El dilema era quemar o enterrar. Ambas opciones terribles por cierto. Libros, discos y posters tenían sus días contados. Mi padre, apurado sacaba de las paredes los dos afiches hecho con la tecnología de la época. Uno, el del Che, el otro de Los Beatles. Pero, antes miró a los melenudos y le preguntó a mi madre: “A estos también…”. Y el fuego ardió con el fuego del Che y de los de Liverpool. En Antofagasta, la dueña de la pensión nos dio un par de horas para abandonar la casa, so pena de avisar a los militares que éramos marxistas. El miedo nos atravesaba el alma y el cuerpo se llenaba de escalofríos.

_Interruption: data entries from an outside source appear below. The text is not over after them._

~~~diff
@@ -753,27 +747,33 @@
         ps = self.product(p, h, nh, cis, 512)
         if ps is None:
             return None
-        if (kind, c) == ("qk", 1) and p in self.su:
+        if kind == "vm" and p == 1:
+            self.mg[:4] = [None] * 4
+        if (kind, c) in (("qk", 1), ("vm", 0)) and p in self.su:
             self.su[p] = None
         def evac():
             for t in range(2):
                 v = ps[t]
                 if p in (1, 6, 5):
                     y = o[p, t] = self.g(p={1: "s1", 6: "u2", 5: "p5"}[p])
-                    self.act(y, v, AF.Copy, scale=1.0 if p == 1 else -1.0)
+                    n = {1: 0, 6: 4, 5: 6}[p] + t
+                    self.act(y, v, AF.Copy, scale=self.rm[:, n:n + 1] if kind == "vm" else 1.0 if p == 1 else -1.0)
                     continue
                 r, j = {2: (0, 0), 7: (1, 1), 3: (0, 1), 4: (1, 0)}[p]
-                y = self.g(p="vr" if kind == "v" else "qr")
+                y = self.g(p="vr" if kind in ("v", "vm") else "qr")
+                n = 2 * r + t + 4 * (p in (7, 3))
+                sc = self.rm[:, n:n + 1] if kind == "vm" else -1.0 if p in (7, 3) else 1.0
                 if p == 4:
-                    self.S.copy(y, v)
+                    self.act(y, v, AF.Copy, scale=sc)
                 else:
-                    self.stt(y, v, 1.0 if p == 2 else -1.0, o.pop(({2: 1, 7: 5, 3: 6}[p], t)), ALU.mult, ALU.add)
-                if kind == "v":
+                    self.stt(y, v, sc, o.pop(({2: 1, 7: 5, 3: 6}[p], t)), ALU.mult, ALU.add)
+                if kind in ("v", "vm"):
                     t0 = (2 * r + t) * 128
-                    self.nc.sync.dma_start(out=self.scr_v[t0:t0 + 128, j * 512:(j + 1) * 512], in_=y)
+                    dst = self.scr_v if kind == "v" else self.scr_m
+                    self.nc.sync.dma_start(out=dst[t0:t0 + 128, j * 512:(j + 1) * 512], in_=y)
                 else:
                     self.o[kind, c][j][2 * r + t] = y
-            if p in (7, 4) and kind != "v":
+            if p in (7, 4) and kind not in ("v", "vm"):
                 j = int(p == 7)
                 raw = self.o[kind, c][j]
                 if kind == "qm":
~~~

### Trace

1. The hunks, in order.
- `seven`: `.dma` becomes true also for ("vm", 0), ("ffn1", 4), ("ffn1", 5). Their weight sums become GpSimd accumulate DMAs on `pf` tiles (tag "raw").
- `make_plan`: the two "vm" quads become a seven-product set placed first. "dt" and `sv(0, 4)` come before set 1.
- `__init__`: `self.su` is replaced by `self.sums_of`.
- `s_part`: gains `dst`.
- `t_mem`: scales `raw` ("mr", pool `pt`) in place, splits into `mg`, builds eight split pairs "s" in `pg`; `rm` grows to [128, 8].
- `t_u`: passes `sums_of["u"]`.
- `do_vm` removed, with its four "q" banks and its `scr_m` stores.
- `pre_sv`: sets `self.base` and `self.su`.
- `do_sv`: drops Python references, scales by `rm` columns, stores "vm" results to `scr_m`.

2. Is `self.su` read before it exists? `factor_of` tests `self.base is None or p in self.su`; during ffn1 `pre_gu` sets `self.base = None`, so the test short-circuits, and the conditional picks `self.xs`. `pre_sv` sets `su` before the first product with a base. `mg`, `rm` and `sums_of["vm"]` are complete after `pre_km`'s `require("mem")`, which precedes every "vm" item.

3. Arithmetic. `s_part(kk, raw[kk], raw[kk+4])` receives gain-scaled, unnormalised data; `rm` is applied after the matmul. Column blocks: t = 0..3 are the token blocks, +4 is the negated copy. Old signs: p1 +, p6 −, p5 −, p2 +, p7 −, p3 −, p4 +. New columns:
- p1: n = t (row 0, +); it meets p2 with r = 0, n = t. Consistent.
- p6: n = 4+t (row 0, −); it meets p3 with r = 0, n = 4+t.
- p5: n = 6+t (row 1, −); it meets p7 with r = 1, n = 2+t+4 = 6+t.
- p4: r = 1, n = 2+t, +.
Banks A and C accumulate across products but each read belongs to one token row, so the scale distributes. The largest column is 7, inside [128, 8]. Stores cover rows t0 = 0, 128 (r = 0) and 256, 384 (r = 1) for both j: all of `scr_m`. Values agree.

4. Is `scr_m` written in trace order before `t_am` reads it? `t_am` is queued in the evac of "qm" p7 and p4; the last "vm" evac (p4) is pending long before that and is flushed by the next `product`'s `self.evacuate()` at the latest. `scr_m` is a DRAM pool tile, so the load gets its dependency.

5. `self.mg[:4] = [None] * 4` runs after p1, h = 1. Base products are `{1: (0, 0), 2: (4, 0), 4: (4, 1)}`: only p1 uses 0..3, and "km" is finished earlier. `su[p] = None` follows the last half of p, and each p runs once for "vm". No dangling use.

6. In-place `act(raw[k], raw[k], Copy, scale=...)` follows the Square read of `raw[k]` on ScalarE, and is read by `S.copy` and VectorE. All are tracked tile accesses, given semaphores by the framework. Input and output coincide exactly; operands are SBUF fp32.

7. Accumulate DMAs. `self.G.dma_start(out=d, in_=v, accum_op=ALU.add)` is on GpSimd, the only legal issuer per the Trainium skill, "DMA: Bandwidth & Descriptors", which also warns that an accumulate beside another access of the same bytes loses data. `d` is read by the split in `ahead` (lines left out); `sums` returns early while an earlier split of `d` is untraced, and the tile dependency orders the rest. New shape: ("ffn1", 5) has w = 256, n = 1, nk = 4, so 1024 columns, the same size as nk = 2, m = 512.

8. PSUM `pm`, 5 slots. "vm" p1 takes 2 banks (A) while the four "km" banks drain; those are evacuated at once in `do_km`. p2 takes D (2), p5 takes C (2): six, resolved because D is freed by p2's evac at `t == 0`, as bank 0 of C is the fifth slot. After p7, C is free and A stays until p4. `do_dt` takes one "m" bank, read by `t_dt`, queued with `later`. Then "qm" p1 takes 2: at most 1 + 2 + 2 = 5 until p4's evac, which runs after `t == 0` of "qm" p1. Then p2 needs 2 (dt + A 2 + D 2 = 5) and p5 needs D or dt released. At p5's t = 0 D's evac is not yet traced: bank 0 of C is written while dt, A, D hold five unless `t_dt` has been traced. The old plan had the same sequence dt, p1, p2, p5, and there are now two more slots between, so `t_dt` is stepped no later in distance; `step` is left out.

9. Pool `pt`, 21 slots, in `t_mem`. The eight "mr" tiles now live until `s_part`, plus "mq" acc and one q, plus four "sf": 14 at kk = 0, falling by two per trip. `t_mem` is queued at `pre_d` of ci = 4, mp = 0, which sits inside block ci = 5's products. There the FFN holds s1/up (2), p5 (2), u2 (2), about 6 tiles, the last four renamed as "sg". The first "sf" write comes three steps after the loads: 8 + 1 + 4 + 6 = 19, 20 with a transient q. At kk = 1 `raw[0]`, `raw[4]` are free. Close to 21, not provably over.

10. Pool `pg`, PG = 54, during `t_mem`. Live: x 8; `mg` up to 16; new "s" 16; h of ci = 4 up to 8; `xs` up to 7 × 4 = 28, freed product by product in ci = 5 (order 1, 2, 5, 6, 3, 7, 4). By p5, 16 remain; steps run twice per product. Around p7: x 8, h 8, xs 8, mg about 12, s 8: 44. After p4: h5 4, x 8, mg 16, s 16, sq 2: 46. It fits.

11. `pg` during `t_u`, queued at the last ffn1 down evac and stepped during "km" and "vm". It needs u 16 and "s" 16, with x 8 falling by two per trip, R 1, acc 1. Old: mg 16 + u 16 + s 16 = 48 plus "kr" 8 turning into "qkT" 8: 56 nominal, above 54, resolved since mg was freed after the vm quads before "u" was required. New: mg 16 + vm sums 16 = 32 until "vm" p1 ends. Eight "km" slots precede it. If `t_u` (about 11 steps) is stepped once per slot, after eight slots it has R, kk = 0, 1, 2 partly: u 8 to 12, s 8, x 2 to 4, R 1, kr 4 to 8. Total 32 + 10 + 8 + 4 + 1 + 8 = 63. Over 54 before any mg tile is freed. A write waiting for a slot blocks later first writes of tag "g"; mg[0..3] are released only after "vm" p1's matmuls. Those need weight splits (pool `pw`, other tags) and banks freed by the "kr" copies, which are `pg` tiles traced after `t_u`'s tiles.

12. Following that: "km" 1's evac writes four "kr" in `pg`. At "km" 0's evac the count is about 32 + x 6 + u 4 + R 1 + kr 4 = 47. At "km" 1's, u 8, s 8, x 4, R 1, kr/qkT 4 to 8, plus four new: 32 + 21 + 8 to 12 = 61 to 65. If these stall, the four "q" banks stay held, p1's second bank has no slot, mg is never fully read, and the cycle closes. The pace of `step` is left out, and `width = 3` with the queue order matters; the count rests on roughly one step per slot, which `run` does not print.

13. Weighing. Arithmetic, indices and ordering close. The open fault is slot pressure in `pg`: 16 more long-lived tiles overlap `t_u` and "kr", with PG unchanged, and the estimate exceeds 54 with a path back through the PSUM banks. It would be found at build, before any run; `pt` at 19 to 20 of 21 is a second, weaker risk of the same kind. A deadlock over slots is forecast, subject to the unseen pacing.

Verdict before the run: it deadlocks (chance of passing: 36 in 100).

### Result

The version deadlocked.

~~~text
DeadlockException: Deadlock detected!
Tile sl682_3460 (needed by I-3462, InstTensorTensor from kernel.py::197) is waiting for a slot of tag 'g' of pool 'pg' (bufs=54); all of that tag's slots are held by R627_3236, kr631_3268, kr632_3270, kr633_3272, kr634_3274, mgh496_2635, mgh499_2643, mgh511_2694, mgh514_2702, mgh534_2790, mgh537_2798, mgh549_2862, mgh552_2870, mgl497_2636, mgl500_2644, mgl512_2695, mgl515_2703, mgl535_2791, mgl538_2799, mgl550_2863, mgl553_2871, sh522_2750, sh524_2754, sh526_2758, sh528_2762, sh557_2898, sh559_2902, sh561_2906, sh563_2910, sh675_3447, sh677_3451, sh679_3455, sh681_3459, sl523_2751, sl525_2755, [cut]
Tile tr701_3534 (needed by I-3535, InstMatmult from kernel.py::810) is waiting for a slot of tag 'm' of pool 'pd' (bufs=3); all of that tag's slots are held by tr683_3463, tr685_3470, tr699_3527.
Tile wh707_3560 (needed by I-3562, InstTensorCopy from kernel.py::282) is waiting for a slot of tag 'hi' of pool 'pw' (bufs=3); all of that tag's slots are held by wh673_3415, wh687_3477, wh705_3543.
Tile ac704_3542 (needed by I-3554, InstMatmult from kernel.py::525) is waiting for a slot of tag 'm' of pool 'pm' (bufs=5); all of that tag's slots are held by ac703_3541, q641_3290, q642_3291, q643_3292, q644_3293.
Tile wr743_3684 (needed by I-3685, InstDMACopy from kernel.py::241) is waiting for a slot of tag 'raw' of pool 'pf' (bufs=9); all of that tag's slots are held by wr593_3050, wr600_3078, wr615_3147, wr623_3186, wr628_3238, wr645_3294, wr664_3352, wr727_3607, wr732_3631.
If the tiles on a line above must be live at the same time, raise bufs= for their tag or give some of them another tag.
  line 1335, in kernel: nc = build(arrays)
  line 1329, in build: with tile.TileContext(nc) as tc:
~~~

Los helicópteros se tomaron la noche antofagastina. Era una especie de Vietnam urbano. Las hojas de los libros se iban por el water. Las citas de Mao, navagaron por ductos nunca antes imaginado. El “Qué hacer” de Lenin, lo arrasó el fuego y con ello se decretó su inutilidad.
Una tarde de ese mes, con mi primo, cargamos varios libros de la Quimantú y nos fuimos a su pensión. Caminanos las cinco cuadras más largas de nuestras vidas. Las patrullas militares, veían en cada civil, al comunismo en armas. En viejos bolsos iban esos libros. Cavamos un hoyo de medio metro, y enterramos a buena parte de la filosofía, de la sociología, de la economía y de la antropología. ¿El fin de la historia?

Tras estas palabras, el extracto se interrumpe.